§ **Exercise aim**:
Once you have located the line containing "1. The hunks in order." in the material below, return it exactly along with each line after it through the line containing "Consumer side covered.".
════════════════════
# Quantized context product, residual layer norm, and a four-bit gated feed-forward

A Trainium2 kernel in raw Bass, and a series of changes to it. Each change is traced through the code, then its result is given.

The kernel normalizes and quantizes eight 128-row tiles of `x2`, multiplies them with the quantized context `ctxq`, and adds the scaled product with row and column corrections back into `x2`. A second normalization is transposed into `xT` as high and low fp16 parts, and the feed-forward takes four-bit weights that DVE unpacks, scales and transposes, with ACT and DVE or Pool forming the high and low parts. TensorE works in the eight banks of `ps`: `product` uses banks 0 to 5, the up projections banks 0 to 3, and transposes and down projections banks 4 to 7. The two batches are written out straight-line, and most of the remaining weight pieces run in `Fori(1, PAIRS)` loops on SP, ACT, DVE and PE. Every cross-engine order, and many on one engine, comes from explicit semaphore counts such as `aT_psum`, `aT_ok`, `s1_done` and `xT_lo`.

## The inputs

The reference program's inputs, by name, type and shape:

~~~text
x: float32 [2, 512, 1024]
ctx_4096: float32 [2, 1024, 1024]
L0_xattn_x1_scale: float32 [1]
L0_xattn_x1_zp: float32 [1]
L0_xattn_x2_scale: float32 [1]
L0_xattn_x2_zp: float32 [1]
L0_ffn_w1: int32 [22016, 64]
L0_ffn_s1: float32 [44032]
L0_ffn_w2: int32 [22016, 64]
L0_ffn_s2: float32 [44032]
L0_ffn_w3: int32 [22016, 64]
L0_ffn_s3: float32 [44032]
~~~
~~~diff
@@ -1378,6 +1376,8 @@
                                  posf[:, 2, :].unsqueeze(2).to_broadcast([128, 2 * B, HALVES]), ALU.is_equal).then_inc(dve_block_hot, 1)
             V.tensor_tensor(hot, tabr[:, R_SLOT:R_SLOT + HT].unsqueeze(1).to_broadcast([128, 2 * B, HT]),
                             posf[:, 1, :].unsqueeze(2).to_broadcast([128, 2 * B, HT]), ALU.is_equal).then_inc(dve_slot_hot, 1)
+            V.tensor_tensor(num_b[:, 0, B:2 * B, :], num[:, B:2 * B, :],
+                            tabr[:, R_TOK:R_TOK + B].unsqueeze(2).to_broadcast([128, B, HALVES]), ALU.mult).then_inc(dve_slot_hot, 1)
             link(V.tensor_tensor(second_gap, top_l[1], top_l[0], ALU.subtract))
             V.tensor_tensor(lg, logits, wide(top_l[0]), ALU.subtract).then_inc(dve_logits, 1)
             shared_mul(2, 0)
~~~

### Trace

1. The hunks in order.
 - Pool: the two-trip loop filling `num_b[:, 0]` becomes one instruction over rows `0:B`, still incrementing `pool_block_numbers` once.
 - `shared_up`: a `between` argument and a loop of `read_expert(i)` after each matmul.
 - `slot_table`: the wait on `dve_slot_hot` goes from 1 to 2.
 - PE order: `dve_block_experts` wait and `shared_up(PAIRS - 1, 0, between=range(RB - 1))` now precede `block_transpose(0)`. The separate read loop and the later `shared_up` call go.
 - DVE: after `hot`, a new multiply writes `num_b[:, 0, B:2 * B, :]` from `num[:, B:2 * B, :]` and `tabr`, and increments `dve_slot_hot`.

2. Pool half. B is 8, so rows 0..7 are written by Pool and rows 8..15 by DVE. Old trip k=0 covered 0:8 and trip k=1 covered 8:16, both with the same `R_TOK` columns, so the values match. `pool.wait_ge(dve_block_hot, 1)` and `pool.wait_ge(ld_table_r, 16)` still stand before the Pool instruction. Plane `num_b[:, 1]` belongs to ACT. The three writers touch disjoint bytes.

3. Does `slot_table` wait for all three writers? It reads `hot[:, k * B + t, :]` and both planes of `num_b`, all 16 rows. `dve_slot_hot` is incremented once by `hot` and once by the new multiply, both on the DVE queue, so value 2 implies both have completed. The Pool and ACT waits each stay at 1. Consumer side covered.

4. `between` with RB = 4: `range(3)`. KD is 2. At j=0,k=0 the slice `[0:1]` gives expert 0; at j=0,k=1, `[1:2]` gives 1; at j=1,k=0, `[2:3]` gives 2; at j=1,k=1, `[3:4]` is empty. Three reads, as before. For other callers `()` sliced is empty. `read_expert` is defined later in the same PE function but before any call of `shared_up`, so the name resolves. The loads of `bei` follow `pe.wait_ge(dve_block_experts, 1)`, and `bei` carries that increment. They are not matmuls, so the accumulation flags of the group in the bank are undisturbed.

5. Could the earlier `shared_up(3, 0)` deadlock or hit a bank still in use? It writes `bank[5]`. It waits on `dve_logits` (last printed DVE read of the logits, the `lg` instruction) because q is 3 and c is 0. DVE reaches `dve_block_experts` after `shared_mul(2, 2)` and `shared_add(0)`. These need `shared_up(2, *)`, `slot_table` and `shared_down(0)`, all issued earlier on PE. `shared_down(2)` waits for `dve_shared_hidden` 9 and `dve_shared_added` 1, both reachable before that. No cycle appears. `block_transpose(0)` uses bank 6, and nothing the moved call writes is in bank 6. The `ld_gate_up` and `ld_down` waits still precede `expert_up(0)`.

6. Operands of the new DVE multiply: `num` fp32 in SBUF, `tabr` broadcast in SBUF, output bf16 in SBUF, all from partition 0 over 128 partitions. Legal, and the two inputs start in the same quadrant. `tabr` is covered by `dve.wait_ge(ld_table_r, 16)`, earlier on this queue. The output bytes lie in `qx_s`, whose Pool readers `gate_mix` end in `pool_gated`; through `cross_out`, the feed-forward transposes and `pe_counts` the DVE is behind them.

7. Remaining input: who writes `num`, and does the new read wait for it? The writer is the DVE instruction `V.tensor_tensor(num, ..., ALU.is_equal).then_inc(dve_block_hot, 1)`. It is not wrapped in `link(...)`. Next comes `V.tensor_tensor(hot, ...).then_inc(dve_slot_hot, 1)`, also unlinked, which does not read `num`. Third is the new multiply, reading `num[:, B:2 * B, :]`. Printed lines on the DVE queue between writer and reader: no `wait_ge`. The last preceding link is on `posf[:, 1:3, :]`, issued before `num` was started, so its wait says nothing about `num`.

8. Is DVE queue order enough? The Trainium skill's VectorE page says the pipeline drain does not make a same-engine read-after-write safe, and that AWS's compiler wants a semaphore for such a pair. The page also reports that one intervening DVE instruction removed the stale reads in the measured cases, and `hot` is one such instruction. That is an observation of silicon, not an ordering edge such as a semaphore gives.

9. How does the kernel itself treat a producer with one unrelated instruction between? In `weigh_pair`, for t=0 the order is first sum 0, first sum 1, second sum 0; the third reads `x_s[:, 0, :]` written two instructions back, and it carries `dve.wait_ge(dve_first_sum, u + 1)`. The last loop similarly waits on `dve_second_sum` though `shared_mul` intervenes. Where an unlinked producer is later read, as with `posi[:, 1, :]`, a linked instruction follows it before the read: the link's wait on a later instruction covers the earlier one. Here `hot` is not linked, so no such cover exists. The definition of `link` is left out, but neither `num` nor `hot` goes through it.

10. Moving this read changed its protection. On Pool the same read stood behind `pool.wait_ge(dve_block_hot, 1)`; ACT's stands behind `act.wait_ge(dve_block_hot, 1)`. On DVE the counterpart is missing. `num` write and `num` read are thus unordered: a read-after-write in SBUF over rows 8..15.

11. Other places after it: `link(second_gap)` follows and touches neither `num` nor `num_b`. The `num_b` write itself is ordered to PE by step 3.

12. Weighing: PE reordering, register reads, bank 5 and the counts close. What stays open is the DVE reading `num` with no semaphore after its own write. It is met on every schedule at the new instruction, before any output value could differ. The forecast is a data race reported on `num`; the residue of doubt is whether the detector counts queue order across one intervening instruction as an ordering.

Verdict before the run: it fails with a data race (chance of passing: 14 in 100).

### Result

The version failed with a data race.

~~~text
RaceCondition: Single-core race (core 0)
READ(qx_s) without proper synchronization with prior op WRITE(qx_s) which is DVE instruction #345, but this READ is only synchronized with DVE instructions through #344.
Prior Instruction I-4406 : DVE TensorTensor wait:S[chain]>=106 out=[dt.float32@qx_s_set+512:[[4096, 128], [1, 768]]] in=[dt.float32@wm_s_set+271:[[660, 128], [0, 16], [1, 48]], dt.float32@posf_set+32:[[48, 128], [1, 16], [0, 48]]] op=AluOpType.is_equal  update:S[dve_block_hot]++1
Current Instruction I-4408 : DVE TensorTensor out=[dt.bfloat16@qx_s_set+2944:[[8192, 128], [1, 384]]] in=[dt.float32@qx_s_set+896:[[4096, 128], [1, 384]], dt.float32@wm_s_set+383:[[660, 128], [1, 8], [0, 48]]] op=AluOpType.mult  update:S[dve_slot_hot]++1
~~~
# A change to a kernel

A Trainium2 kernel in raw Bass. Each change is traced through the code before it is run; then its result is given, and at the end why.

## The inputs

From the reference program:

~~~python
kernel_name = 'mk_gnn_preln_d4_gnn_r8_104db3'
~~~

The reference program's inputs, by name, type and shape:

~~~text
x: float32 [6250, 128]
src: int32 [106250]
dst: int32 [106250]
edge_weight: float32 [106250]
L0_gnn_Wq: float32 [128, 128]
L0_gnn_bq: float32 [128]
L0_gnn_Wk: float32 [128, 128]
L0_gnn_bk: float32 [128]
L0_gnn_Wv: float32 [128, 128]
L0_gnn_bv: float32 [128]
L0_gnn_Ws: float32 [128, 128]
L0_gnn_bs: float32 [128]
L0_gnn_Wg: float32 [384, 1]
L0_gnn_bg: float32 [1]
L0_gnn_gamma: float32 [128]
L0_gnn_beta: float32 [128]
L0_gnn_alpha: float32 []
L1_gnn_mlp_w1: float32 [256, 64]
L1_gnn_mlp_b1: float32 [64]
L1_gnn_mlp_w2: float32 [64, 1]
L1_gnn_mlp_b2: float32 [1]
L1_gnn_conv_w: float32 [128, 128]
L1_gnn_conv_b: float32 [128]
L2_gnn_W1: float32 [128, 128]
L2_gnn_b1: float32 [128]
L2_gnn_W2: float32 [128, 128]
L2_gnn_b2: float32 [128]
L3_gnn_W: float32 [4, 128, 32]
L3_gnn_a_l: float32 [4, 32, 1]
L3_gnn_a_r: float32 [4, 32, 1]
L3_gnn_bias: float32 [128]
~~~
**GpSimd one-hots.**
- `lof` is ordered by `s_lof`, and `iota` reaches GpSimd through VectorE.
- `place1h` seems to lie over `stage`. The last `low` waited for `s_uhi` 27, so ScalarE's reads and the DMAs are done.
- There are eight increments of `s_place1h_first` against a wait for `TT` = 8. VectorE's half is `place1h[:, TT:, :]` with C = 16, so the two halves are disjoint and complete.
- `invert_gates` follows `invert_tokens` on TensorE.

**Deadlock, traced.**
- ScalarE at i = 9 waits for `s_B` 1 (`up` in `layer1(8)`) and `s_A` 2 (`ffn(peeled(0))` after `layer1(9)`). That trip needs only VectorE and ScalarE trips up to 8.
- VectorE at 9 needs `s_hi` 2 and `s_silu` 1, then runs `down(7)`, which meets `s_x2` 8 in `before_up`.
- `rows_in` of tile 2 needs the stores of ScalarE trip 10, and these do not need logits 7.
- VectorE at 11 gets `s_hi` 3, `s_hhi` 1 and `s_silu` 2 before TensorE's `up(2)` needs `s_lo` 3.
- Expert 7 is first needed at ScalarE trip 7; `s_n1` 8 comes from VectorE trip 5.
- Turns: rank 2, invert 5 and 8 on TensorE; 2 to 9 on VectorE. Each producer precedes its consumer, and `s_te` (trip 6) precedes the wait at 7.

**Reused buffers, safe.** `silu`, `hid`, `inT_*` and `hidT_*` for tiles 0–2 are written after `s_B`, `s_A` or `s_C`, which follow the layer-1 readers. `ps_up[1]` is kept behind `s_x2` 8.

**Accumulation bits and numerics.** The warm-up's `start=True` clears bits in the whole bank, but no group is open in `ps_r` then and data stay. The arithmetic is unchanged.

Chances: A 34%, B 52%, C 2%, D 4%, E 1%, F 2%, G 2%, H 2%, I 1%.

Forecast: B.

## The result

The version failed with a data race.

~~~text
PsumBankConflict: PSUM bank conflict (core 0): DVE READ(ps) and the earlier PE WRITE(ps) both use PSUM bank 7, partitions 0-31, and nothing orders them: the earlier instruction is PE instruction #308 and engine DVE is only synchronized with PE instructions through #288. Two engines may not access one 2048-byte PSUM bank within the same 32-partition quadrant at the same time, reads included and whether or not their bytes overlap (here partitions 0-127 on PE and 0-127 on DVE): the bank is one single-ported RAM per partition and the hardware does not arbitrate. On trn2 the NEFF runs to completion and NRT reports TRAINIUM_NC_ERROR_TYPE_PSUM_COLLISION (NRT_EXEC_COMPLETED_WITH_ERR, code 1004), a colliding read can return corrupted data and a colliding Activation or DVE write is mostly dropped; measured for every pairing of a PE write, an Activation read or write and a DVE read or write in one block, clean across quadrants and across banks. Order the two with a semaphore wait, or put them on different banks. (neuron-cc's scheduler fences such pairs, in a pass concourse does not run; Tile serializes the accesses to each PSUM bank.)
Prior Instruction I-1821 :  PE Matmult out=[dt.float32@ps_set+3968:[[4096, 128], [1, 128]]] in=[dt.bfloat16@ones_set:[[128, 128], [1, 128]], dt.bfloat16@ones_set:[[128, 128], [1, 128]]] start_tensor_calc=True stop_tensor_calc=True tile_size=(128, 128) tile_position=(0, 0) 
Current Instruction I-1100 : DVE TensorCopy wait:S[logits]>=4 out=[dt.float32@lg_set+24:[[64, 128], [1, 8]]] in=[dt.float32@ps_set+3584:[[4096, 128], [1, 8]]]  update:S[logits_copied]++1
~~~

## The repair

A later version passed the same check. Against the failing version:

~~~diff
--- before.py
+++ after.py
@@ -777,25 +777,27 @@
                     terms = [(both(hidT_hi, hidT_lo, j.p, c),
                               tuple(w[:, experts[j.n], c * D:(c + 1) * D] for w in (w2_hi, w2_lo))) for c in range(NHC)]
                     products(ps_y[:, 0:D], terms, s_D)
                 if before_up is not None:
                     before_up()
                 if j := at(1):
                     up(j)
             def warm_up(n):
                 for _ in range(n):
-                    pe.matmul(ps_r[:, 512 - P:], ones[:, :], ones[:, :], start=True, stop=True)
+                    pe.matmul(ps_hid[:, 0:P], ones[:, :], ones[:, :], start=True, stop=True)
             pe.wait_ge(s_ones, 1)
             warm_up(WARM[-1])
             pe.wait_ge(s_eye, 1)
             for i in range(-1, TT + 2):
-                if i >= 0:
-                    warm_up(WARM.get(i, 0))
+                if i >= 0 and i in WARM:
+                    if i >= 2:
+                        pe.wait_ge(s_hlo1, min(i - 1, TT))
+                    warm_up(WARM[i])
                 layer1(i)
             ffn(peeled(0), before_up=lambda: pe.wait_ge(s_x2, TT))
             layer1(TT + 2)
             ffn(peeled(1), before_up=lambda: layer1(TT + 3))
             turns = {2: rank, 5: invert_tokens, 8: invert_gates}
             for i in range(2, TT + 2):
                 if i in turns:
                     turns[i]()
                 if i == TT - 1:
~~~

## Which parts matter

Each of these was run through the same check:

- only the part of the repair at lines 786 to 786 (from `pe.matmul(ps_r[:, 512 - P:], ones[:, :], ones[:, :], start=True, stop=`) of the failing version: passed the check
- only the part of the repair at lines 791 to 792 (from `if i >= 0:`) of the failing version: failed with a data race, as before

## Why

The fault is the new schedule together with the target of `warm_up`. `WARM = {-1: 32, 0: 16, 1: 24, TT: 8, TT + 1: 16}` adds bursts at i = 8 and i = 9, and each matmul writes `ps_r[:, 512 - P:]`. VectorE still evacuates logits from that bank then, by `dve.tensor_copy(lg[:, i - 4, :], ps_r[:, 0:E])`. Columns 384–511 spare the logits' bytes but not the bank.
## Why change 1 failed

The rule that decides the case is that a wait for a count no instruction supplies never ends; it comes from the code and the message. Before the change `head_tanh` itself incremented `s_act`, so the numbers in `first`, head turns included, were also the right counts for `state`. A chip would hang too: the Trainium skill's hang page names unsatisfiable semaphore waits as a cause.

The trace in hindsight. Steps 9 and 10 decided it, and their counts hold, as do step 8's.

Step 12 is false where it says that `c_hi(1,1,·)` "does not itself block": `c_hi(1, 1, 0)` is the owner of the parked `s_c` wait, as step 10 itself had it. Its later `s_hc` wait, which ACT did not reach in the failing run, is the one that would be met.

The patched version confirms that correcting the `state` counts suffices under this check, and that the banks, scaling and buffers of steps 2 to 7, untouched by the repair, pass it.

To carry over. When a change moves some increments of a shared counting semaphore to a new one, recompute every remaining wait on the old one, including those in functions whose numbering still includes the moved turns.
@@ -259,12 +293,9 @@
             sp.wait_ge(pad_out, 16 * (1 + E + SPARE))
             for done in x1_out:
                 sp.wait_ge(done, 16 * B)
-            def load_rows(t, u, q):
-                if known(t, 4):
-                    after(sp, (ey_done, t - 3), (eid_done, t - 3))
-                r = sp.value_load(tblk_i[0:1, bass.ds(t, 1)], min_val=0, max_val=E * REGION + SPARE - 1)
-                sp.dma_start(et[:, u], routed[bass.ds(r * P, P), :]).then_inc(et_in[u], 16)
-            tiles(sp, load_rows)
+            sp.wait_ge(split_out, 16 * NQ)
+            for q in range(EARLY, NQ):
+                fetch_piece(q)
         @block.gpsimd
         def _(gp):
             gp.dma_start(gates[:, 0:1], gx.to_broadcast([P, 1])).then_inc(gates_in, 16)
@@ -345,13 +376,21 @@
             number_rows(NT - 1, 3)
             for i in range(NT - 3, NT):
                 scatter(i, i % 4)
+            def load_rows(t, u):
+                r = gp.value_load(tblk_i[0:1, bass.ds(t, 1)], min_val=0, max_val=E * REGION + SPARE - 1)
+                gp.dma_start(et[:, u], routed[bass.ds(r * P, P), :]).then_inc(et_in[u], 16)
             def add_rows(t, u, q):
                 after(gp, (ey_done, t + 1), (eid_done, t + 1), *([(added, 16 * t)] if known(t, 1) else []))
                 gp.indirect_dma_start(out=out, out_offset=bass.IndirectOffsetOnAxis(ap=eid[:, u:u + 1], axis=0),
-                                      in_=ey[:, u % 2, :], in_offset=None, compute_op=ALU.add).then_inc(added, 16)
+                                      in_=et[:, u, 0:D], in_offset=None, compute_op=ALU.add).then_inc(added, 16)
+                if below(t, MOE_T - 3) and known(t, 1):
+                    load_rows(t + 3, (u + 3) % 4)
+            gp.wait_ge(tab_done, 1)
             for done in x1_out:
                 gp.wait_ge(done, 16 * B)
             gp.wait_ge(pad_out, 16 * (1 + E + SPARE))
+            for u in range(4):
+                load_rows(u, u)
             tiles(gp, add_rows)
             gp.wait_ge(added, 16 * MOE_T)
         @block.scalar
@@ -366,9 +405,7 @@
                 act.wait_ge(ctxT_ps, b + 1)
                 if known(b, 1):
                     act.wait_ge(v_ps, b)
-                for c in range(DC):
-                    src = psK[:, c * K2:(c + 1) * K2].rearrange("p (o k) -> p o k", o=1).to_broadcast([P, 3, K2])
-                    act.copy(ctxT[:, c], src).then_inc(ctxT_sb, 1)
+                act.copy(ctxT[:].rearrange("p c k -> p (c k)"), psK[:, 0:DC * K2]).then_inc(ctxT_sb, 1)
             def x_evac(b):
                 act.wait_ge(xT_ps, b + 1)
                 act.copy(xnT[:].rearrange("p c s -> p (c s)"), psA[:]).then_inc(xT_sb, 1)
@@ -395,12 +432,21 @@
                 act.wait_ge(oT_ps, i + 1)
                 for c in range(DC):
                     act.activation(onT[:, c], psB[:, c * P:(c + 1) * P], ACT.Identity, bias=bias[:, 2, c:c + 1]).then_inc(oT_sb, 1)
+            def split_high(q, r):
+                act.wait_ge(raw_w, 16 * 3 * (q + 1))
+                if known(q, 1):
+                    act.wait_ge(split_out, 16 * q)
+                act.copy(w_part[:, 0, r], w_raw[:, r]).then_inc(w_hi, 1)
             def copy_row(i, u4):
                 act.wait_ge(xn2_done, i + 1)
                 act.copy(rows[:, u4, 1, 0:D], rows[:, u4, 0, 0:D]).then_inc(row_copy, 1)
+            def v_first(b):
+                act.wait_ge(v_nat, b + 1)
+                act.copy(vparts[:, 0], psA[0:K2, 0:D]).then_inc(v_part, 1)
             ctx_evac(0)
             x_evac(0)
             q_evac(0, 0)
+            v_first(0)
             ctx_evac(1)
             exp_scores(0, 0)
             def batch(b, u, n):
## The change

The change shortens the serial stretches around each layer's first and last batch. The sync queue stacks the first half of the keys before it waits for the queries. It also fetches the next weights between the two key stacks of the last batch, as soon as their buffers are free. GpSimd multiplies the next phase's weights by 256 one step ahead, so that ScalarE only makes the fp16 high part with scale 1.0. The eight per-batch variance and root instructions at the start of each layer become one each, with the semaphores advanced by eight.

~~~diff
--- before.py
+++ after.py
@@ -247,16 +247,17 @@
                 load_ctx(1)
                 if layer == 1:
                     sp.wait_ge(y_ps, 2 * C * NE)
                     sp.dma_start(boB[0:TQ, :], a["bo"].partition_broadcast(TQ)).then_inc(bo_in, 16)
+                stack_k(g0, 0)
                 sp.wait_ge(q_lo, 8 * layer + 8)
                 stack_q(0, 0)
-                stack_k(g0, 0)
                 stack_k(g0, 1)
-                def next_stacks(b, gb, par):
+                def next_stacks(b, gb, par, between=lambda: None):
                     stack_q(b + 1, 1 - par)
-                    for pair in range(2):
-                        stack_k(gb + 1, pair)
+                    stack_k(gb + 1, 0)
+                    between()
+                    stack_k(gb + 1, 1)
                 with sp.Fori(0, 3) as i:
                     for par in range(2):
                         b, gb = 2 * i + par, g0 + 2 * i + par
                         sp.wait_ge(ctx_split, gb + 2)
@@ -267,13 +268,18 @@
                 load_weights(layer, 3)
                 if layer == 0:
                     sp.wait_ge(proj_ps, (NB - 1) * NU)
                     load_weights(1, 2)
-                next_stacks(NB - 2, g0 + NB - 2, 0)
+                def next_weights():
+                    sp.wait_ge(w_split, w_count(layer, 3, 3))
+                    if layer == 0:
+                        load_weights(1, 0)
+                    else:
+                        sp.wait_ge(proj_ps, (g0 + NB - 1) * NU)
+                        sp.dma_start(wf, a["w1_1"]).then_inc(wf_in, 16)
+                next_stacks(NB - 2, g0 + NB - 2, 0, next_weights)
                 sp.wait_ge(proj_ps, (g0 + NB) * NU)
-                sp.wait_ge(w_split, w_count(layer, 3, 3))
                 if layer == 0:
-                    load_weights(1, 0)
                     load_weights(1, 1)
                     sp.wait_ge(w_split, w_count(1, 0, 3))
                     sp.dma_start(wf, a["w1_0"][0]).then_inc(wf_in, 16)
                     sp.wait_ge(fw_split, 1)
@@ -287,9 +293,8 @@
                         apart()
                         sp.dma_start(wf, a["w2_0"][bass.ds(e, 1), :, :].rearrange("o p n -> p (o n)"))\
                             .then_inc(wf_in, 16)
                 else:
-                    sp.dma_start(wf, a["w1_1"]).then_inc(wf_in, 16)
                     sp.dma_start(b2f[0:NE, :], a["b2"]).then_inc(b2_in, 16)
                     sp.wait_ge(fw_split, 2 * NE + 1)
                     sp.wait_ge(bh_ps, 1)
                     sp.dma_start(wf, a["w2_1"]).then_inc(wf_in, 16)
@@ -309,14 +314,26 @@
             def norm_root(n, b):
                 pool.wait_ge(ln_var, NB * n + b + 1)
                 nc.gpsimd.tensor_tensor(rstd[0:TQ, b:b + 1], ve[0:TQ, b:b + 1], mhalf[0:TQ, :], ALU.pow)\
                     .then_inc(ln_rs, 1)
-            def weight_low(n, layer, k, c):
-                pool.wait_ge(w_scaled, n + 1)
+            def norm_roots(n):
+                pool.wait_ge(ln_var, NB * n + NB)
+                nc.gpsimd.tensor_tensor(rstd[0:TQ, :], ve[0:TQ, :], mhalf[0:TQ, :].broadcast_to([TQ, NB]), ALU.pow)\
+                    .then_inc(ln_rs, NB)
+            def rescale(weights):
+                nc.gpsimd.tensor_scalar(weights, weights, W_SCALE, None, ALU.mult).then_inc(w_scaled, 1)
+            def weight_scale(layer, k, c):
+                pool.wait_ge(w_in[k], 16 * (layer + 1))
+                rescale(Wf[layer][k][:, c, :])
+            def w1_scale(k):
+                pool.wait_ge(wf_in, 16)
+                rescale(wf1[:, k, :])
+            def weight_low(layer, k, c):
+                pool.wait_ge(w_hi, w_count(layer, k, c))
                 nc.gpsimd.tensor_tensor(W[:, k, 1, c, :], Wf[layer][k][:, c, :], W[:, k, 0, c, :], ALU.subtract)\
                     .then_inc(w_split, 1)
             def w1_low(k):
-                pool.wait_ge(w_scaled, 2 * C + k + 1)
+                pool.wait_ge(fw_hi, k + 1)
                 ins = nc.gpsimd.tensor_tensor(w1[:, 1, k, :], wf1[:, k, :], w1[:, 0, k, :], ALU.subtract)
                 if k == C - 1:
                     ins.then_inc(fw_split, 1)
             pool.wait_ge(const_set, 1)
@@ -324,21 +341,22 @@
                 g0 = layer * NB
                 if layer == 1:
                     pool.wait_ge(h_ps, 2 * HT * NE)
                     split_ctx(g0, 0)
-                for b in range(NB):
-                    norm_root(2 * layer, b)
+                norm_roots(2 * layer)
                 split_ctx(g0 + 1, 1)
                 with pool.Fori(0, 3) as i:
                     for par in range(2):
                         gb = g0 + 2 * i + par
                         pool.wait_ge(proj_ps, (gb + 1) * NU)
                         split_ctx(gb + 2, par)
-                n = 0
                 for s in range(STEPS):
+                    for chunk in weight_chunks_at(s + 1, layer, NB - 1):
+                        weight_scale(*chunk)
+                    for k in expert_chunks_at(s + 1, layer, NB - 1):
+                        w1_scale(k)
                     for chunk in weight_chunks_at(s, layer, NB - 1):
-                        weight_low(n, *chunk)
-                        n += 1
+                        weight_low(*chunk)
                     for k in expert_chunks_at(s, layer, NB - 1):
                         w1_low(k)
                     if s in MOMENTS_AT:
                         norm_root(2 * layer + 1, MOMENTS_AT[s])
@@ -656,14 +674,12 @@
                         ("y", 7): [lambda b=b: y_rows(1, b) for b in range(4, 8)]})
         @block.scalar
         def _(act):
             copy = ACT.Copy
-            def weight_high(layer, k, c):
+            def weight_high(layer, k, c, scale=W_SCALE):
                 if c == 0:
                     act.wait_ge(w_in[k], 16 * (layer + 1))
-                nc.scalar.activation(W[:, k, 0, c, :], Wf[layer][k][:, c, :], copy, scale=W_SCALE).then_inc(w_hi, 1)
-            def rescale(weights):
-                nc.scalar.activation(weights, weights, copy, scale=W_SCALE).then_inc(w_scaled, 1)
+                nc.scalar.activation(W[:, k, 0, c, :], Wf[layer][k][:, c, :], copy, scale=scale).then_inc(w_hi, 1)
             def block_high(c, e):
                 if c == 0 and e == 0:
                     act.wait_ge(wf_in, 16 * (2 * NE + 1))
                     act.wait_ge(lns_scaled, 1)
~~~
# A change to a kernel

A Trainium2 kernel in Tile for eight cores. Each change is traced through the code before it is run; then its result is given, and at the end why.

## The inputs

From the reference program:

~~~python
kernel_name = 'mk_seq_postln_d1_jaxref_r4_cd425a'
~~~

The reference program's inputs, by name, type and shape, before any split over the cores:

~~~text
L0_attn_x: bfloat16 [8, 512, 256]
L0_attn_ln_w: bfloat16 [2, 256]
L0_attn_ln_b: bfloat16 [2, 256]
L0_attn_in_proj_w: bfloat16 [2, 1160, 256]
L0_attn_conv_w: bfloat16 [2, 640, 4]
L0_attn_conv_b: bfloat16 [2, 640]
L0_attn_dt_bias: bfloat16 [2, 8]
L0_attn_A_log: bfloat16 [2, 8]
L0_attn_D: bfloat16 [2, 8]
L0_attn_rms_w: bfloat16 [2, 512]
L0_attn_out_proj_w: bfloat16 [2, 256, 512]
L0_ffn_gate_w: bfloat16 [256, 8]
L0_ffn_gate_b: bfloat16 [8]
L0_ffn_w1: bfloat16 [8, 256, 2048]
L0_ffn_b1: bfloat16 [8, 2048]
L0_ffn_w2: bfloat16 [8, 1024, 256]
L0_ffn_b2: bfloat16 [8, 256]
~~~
════════════════════
§ **Solution for this task**:
1. The hunks in order.
 - Pool: the two-trip loop filling `num_b[:, 0]` becomes one instruction over rows `0:B`, still incrementing `pool_block_numbers` once.
 - `shared_up`: a `between` argument and a loop of `read_expert(i)` after each matmul.
 - `slot_table`: the wait on `dve_slot_hot` goes from 1 to 2.
 - PE order: `dve_block_experts` wait and `shared_up(PAIRS - 1, 0, between=range(RB - 1))` now precede `block_transpose(0)`. The separate read loop and the later `shared_up` call go.
 - DVE: after `hot`, a new multiply writes `num_b[:, 0, B:2 * B, :]` from `num[:, B:2 * B, :]` and `tabr`, and increments `dve_slot_hot`.

2. Pool half. B is 8, so rows 0..7 are written by Pool and rows 8..15 by DVE. Old trip k=0 covered 0:8 and trip k=1 covered 8:16, both with the same `R_TOK` columns, so the values match. `pool.wait_ge(dve_block_hot, 1)` and `pool.wait_ge(ld_table_r, 16)` still stand before the Pool instruction. Plane `num_b[:, 1]` belongs to ACT. The three writers touch disjoint bytes.

3. Does `slot_table` wait for all three writers? It reads `hot[:, k * B + t, :]` and both planes of `num_b`, all 16 rows. `dve_slot_hot` is incremented once by `hot` and once by the new multiply, both on the DVE queue, so value 2 implies both have completed. The Pool and ACT waits each stay at 1. Consumer side covered.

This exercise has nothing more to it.